Innovation Through Technology
Even though Rea Magnet Wire has been around for several generations, it still embraces innovation with the youthful vigor of a startup. Its challenge is to innovate in a manner that leverages its core strengths and its long endurance.
As the company recognizes that the product it makes is not changing or developing technogically, Rea Magnet Wire still needs to be competitive in the marketplace by differentiating in other ways, such as in service and quality. Its executives recognize that IT is a way to differentiate the company. "There is a huge interest in doing business and commercializing our business through technology such as from Kepware," explained Haydock. "We have expanded to use the web to develop a competitive edge."
"This emphasis on using technology to advance and to innovate a competitive edge in an industry with such deep roots impacts me," Haydock added.
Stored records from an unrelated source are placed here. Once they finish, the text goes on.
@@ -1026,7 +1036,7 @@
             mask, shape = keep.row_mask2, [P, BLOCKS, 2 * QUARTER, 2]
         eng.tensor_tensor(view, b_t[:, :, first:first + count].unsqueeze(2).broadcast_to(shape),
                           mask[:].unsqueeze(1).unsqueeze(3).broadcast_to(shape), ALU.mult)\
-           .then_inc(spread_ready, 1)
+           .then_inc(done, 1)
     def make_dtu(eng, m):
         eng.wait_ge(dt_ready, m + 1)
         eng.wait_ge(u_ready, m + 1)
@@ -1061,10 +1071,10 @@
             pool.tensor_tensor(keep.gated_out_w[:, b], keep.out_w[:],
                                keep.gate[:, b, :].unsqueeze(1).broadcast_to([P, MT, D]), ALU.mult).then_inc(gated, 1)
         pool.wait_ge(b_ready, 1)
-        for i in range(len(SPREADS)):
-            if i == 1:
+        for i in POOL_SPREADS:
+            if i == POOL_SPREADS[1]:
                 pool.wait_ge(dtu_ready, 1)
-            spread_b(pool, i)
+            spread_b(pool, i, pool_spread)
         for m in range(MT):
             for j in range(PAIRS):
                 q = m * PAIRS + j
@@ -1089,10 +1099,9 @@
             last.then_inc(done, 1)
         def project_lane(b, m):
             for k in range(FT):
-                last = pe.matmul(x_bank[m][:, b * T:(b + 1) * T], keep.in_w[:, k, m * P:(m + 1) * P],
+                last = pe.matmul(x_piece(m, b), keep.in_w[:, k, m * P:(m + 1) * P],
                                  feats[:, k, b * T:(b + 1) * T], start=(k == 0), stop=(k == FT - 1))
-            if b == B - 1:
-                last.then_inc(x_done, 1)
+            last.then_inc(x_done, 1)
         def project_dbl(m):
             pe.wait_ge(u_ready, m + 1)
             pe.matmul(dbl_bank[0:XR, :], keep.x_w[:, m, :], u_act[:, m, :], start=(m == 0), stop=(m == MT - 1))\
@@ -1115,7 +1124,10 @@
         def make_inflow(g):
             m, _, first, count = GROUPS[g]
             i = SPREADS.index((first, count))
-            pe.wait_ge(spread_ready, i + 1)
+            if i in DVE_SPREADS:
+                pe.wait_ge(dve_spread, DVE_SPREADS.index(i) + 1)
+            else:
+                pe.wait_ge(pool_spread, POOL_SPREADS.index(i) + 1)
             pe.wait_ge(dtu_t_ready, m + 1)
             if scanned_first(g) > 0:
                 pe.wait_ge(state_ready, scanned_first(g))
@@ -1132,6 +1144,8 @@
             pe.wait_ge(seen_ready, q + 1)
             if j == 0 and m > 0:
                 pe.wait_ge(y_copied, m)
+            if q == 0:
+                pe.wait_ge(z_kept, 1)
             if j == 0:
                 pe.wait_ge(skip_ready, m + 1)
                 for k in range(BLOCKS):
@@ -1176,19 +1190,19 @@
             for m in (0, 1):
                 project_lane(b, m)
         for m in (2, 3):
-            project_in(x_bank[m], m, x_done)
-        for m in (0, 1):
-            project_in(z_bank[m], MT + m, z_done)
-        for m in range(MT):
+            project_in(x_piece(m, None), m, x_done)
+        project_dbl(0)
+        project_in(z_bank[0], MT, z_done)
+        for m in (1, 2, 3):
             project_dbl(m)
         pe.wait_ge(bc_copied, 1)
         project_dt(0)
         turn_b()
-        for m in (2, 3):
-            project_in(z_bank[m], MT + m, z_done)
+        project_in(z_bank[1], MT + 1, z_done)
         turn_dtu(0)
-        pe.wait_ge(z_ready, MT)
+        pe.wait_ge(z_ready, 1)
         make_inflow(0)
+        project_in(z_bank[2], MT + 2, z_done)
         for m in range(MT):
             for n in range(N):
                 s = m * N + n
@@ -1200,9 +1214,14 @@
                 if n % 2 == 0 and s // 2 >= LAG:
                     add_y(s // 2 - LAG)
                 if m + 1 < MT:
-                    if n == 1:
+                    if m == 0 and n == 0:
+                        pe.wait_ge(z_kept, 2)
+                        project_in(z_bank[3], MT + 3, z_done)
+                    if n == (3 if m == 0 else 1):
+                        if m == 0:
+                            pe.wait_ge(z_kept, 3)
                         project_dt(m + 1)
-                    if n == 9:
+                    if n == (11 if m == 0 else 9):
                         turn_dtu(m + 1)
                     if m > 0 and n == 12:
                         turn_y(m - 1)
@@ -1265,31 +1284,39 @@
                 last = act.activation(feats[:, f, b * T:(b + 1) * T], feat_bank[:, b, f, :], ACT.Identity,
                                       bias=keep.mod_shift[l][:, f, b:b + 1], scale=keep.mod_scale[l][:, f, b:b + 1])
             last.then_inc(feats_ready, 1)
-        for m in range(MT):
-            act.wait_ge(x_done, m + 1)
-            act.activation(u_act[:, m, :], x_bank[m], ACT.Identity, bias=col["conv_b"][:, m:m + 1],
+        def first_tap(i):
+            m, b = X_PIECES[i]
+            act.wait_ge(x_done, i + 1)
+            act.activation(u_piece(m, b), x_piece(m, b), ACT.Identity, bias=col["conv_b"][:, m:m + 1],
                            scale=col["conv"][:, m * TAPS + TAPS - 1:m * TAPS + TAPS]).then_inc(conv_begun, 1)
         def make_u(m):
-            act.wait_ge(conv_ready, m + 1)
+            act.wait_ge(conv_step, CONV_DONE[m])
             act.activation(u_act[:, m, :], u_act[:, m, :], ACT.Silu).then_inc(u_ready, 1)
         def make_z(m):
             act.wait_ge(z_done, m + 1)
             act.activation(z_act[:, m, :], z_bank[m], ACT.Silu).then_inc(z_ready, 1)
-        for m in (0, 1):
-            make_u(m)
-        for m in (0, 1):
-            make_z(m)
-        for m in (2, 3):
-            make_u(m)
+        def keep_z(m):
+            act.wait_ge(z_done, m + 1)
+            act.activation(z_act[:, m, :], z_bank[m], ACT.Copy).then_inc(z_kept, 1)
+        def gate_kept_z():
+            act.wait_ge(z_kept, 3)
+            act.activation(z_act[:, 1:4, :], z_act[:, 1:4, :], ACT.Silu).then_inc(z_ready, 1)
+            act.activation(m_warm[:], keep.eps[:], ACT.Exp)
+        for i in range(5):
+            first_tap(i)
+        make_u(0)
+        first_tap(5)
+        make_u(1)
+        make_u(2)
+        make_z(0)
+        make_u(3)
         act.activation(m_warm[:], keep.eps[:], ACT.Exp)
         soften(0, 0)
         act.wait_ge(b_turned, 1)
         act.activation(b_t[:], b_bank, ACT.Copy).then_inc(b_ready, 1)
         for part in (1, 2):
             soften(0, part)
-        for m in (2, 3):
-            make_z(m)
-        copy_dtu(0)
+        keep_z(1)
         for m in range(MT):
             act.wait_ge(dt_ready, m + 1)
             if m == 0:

The company, and Haydock's manager in particular, were savvy enough to have the foresight to use software communications technology and to leverage it. Haydock, an electrical engineer with industry experience in automation and controls pointed out that many organizations have an engineering department, and someone like himself, a controls engineer, to function within that department.
But as Haydock recounted, at Rea Magnet Wire, "my manager (the Manager of Information Systems) reorganized our IT department about five years ago. He could foresee the need to merge IT and the Controls Engineering environments, and I was moved out of a plant engineering role and am now part of the IT department. I spend as much time interfacing with network management folks as I do our plant operations management. To build the trust and manage these relationships, it was imperative for me to become part of the IT group."
Added Haydock, "Rea Magnet's use of Kepware as a key component of their production processes has done a terrific job in addressing their device-to-device and bus-to-bus interoperability needs. Kepware communications software is certainly becoming a leading open-standard protocol for industrial applications. It allows SCADA applications to access shop-floor data as an OPC Client."